BRUNETTO BUCCIARELLI DUCCI – Avv. ALBERTO MALAGUGINI – Prof. LIVIO
PALADIN – Dott. ARNALDO MACCARONE, Giudici,
Sicilia, notificato il 25 giugno 1976, depositato in cancelleria il 1
luglio successivo ed iscritto al n. 29 del registro 1976, per conflitto
di attribuzione sorto a seguito del telegramma del Ministero delle
finanze del 29 marzo 1976, n. 15/01627 concernente il versamento delle
ritenute alla fonte relative all’imposta sul reddito delle persone
fisiche e giuridiche, effettuate dalle aziende di credito operanti in
Sicilia, a norma dell’art. 11 della legge 29 dicembre 1962, n. 1745, e
dell’ultimo comma dell’art. 27 del d.P.R. 29 settembre 1973, n. 600.
Visto l’atto di costituzione del Presidente del Consiglio dei
ministri;
udito nell’udienza pubblica del 30 novembre 1977 il Giudice
relatore Guido Astuti;
uditi l’avv. Guido Aula per la Regione Sicilia, ed il sostituto
avvocato generale dello Stato Giorgio Azzariti per il Presidente del
Consiglio dei ministri.
Con ricorso notificato il 25 giugno 1976 la Regione siciliana
proponeva ricorso per conflitto di attribuzione avverso il telegramma
29 marzo 1976, n. 15/01627 del Ministero delle finanze, con cui si era
precisato l’obbligo del versamento alla Tesoreria dello Stato, ai sensi
dell’art. 3, secondo comma lett. b), del d.P.R. 29 settembre 1973, n.
602, delle ritenute operate dalle aziende di credito all’atto della
corresponsione degli utili riscossi sui titoli esteri, secondo quanto
previsto dall’art. 11 della legge 29 dicembre 1962, n. 1745.
Il telegramma impugnato avrebbe invaso la sfera delle attribuzioni
regionali in tema di imposte riscosse nel territorio della Regione,
come fissato negli artt. 20, 36 e 43 dello Statuto e 2 e 8 delle norme
di attuazione dello Statuto stesso in materia finanziaria.

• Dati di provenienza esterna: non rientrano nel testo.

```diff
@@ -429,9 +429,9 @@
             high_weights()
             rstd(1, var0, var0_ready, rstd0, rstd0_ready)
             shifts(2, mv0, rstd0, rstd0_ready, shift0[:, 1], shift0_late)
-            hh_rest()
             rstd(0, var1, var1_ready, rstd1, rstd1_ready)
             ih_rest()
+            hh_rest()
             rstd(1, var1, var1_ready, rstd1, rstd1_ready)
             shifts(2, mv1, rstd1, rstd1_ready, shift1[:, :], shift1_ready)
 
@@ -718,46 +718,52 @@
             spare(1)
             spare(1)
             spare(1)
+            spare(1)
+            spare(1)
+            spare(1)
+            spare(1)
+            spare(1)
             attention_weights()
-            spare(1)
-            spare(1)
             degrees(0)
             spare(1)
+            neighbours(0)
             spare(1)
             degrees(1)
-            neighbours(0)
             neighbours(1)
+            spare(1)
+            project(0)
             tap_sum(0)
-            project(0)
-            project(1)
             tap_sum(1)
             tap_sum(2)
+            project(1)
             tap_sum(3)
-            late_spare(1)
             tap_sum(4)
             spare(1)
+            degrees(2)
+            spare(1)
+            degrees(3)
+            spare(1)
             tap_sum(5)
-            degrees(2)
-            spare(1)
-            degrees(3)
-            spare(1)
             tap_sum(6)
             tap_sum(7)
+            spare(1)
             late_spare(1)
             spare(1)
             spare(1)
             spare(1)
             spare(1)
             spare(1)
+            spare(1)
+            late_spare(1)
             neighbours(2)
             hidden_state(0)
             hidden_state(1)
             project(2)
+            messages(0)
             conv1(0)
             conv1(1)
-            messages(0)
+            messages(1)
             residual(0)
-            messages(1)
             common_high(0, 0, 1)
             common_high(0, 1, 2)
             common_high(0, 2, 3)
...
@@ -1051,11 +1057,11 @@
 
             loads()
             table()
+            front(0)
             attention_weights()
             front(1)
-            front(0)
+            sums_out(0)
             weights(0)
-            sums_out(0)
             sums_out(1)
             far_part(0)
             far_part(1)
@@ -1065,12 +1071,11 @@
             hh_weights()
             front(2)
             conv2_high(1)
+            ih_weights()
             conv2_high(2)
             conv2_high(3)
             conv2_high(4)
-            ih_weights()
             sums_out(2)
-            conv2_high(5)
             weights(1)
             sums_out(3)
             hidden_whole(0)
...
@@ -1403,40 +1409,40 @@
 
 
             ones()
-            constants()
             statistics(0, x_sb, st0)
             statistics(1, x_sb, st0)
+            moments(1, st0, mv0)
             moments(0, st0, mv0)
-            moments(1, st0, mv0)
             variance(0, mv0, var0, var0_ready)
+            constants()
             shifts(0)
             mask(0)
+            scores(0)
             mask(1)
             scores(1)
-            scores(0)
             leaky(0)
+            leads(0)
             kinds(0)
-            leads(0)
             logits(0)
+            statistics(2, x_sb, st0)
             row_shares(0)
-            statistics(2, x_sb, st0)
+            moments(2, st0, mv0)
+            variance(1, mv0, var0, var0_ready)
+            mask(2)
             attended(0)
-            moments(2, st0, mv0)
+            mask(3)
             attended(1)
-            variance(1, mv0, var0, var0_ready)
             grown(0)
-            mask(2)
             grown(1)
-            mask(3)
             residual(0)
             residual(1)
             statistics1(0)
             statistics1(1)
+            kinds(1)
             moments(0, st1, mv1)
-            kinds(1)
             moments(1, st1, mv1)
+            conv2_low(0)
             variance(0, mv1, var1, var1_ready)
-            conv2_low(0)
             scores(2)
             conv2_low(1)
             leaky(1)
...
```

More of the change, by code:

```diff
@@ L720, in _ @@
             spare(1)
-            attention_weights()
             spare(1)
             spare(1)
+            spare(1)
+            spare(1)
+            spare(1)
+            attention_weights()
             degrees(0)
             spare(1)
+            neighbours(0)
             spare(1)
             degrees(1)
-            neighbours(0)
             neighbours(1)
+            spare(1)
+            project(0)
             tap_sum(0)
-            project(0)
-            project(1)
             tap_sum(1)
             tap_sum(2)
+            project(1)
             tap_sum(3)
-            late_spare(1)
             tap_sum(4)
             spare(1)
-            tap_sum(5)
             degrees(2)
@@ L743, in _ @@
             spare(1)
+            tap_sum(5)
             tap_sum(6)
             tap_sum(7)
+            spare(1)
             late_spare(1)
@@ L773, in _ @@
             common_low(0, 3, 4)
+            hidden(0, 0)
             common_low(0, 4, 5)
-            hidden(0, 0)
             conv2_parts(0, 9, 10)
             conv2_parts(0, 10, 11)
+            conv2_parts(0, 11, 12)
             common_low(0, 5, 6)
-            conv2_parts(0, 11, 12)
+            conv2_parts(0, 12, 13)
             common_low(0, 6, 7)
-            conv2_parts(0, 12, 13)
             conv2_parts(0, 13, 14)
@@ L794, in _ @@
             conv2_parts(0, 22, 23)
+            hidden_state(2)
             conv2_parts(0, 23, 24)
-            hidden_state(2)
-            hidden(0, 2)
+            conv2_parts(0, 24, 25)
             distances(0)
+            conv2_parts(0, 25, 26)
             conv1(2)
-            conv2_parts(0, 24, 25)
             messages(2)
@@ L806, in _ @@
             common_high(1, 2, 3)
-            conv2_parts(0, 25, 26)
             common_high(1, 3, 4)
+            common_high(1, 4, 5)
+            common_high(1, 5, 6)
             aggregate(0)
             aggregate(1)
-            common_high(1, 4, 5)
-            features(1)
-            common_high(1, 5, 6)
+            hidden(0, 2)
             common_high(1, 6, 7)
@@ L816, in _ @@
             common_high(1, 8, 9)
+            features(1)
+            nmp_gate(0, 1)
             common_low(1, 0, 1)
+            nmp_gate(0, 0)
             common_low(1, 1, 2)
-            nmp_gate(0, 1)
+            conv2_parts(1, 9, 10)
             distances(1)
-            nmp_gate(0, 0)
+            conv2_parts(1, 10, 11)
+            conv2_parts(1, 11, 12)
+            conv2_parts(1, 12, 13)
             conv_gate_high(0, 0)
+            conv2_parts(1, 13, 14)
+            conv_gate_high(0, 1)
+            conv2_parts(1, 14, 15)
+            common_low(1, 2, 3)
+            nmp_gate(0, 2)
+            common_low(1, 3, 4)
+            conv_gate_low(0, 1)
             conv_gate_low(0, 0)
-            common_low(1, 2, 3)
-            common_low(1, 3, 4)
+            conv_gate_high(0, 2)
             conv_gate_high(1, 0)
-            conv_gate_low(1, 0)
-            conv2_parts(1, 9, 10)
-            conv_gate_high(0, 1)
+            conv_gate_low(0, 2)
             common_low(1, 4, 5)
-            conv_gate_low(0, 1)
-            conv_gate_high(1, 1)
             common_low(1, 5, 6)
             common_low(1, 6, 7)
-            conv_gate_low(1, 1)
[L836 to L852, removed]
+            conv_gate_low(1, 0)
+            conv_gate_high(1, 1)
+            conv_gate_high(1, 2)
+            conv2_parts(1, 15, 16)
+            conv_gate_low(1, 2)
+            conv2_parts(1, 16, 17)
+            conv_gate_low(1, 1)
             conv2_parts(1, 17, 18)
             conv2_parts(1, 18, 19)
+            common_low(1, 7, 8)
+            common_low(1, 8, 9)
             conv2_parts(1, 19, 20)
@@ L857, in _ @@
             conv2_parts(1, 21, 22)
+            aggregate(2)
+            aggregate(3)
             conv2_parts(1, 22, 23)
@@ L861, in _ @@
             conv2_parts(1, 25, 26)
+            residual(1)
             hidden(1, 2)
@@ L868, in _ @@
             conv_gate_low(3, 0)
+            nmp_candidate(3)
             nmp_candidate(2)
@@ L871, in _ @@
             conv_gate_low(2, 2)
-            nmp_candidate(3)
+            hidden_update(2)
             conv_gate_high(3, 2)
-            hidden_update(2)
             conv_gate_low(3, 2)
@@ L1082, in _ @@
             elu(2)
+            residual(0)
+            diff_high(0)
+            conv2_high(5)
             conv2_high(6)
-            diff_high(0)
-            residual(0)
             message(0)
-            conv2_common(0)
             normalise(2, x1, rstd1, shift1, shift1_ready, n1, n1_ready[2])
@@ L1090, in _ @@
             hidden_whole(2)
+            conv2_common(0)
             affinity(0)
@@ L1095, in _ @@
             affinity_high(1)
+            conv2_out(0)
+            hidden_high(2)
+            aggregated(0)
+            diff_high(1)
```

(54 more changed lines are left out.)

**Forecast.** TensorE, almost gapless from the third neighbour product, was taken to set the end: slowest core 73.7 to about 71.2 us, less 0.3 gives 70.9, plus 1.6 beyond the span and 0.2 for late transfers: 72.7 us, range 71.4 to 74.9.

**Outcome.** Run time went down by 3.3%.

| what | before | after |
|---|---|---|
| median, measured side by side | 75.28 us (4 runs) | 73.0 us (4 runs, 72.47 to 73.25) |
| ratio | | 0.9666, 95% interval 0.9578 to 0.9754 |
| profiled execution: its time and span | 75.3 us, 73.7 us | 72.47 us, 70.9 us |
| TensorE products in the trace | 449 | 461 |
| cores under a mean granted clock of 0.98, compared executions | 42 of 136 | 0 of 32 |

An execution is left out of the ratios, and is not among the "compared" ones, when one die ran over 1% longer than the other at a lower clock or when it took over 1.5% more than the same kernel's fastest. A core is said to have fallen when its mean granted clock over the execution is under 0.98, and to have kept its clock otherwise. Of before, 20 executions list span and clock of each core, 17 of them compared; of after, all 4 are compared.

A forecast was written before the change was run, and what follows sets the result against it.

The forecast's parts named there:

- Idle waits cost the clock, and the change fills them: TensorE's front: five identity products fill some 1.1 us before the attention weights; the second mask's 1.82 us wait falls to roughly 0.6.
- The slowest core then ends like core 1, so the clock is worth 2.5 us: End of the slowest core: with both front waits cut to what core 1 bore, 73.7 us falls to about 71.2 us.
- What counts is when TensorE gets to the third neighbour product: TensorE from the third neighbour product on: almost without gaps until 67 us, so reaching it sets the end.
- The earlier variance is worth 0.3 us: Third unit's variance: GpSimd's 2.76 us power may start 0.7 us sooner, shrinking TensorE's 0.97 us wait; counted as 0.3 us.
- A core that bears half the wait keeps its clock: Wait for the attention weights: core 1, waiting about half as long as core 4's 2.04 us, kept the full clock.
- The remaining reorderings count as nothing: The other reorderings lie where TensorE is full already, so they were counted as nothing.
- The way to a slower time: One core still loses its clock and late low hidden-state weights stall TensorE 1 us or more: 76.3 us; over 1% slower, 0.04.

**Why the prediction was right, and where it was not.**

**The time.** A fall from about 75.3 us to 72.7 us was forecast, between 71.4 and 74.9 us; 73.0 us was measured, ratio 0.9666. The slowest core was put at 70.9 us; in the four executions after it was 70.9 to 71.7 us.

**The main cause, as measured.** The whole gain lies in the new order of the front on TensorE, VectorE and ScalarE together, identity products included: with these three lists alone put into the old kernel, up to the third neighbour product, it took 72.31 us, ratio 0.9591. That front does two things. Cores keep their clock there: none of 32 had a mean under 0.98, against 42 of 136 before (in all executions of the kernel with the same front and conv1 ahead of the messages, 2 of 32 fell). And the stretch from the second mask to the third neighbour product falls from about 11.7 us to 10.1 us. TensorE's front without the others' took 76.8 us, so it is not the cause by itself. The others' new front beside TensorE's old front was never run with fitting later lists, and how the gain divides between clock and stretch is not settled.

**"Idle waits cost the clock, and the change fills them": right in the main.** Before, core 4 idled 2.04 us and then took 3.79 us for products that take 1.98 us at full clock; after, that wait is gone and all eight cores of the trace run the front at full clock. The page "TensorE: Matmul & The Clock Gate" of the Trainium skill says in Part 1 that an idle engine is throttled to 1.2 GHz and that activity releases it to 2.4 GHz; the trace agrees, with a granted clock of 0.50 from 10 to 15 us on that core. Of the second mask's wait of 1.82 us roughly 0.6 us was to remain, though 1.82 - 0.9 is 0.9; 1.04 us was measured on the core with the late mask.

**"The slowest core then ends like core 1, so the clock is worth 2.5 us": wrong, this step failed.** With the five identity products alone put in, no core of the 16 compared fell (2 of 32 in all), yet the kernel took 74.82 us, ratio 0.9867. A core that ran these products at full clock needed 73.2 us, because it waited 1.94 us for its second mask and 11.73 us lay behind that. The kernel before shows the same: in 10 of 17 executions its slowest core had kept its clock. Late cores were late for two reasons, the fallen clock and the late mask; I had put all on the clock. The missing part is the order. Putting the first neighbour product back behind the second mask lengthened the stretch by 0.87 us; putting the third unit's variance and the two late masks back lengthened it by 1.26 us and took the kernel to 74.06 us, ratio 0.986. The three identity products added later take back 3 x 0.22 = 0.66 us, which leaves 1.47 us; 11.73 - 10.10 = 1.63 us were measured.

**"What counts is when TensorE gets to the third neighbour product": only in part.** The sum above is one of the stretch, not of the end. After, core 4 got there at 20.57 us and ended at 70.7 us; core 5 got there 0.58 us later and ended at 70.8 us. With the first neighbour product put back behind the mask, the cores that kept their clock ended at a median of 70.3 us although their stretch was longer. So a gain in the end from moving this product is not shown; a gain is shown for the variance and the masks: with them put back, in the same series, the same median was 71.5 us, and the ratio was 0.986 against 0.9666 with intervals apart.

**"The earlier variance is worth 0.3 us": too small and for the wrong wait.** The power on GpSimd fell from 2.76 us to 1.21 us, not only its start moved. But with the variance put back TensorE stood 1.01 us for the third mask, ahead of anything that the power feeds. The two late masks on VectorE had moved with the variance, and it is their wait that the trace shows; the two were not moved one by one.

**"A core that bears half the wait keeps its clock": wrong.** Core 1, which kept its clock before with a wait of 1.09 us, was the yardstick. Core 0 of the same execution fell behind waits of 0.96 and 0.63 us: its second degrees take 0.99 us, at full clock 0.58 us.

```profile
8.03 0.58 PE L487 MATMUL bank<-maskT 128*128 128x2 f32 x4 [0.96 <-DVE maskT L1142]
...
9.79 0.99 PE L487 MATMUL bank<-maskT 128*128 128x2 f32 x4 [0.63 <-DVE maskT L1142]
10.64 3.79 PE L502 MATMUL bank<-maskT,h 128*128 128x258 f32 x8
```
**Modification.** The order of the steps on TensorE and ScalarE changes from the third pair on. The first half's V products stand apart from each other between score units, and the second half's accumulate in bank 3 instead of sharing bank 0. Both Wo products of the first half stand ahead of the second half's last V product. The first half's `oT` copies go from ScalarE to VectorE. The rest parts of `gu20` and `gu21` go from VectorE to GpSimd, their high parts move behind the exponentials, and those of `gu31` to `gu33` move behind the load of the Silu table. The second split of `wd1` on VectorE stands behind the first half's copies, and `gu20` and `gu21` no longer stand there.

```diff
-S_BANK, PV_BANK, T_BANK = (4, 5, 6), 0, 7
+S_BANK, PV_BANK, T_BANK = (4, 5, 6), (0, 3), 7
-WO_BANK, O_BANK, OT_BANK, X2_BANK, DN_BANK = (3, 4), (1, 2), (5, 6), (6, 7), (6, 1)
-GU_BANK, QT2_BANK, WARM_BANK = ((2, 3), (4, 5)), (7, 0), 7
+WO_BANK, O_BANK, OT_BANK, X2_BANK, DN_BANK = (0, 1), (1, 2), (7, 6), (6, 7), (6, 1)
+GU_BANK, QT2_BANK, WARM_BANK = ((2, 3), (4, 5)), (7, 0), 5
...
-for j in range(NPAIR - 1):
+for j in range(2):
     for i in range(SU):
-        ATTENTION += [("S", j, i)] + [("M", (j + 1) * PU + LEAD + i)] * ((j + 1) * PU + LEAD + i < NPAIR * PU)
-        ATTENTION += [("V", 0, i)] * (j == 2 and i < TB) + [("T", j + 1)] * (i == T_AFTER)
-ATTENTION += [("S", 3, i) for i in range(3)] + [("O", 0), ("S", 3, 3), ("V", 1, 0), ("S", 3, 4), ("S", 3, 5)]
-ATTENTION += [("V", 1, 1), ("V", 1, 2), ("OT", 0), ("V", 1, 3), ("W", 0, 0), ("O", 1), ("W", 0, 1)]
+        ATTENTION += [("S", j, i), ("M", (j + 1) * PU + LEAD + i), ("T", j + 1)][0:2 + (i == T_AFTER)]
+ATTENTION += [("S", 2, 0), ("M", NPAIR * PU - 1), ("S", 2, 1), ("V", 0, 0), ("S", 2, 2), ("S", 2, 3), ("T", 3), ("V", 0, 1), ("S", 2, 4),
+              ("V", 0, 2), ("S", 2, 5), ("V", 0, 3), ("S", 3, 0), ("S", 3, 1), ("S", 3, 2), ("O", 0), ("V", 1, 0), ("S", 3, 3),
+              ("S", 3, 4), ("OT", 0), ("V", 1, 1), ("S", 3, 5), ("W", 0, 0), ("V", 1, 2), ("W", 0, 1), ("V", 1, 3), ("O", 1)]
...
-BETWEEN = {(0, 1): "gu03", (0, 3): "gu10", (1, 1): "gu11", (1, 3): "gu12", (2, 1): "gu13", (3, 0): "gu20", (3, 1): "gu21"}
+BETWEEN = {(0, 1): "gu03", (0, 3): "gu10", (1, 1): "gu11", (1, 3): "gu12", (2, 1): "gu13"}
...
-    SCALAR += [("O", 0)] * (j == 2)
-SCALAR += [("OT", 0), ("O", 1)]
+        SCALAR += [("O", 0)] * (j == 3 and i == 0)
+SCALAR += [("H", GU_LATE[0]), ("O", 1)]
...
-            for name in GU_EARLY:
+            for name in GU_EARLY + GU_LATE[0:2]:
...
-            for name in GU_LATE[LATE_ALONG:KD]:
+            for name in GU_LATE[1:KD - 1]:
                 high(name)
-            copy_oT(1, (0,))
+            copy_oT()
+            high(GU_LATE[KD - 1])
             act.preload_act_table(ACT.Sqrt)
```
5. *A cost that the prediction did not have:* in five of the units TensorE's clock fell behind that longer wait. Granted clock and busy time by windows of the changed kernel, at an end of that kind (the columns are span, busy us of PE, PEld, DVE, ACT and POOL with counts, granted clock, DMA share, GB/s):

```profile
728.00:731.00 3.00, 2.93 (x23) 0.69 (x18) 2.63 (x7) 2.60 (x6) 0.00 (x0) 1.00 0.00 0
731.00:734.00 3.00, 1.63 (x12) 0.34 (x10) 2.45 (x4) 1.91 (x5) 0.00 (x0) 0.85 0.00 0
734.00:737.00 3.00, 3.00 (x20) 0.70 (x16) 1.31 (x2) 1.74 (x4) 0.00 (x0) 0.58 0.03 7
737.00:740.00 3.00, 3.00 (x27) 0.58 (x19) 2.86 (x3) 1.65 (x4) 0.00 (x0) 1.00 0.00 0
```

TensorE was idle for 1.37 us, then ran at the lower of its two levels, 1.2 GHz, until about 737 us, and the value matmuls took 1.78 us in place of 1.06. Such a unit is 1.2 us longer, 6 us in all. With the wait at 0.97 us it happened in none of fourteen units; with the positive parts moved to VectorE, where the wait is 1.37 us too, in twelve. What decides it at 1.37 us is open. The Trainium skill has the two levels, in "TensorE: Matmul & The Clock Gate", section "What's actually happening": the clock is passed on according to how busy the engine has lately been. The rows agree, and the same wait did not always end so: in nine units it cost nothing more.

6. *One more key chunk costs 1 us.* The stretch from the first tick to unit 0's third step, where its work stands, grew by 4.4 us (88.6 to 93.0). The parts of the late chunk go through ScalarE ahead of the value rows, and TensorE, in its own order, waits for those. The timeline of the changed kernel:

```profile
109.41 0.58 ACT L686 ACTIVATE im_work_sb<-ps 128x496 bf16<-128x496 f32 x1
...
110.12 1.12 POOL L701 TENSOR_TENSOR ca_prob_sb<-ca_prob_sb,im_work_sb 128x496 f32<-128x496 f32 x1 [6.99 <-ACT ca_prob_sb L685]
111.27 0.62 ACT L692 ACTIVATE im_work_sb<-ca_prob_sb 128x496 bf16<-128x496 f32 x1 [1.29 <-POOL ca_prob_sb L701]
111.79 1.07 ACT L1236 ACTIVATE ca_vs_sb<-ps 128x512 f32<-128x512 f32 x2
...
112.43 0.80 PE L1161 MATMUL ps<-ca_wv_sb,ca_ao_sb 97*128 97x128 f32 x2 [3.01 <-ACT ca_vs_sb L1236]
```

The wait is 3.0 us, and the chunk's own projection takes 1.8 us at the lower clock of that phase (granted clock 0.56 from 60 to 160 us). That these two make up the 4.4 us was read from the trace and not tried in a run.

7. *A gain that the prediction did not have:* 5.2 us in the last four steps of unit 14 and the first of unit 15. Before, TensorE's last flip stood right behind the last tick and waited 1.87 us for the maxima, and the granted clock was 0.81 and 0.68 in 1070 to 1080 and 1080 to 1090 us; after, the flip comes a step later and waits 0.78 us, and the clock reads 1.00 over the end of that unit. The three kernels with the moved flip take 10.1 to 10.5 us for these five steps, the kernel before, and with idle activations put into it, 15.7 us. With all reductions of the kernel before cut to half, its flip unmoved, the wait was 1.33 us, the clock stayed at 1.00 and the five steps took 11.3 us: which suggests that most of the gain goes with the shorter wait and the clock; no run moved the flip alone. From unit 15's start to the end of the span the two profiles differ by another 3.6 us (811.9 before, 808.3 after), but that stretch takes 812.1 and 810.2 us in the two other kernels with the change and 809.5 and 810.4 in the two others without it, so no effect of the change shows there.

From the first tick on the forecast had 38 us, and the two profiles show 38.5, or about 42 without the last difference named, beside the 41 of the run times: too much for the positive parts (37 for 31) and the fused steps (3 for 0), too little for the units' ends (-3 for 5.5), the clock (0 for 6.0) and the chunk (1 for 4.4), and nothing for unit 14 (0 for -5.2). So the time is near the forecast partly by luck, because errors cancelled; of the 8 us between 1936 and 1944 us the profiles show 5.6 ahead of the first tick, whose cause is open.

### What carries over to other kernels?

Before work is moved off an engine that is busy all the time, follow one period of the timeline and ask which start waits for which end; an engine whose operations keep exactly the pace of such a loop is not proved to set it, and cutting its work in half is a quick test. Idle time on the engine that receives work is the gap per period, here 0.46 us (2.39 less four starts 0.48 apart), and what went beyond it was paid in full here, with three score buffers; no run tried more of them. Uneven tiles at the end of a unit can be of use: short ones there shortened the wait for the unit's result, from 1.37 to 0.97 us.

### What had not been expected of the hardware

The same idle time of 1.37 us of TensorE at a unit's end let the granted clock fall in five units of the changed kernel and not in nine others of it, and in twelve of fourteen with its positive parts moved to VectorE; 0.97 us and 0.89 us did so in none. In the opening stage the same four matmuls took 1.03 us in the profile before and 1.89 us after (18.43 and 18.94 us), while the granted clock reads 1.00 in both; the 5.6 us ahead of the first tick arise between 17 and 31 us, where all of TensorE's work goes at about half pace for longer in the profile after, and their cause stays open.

Inoltre, avendo l’Assessore alle finanze regionali già disposto,
con circolare n. 3410 dell’8 gennaio 1976, che le aziende di credito
aventi sede legale o amministrazione centrale in Sicilia provvedessero
al versamento delle ritenute alla Cassa regionale, il Ministero non
avrebbe potuto disporre diversamente, ma solo sollevare conflitto di
attribuzione.
Si è costituito in giudizio, a mezzo dell’Avvocatura generale
dello Stato, il Presidente del Consiglio dei ministri affermando la
inammissibilità del ricorso, siccome proposto fuori termine e,
comunque, la non autonomia dell’atto impugnato, meramente
interpretativo della normativa esistente.
Il ricorso sarebbe comunque infondato avendo il telegramma
impugnato riferimento solo alla riscossione del tributo, senza
contestare la spettanza regionale dello stesso.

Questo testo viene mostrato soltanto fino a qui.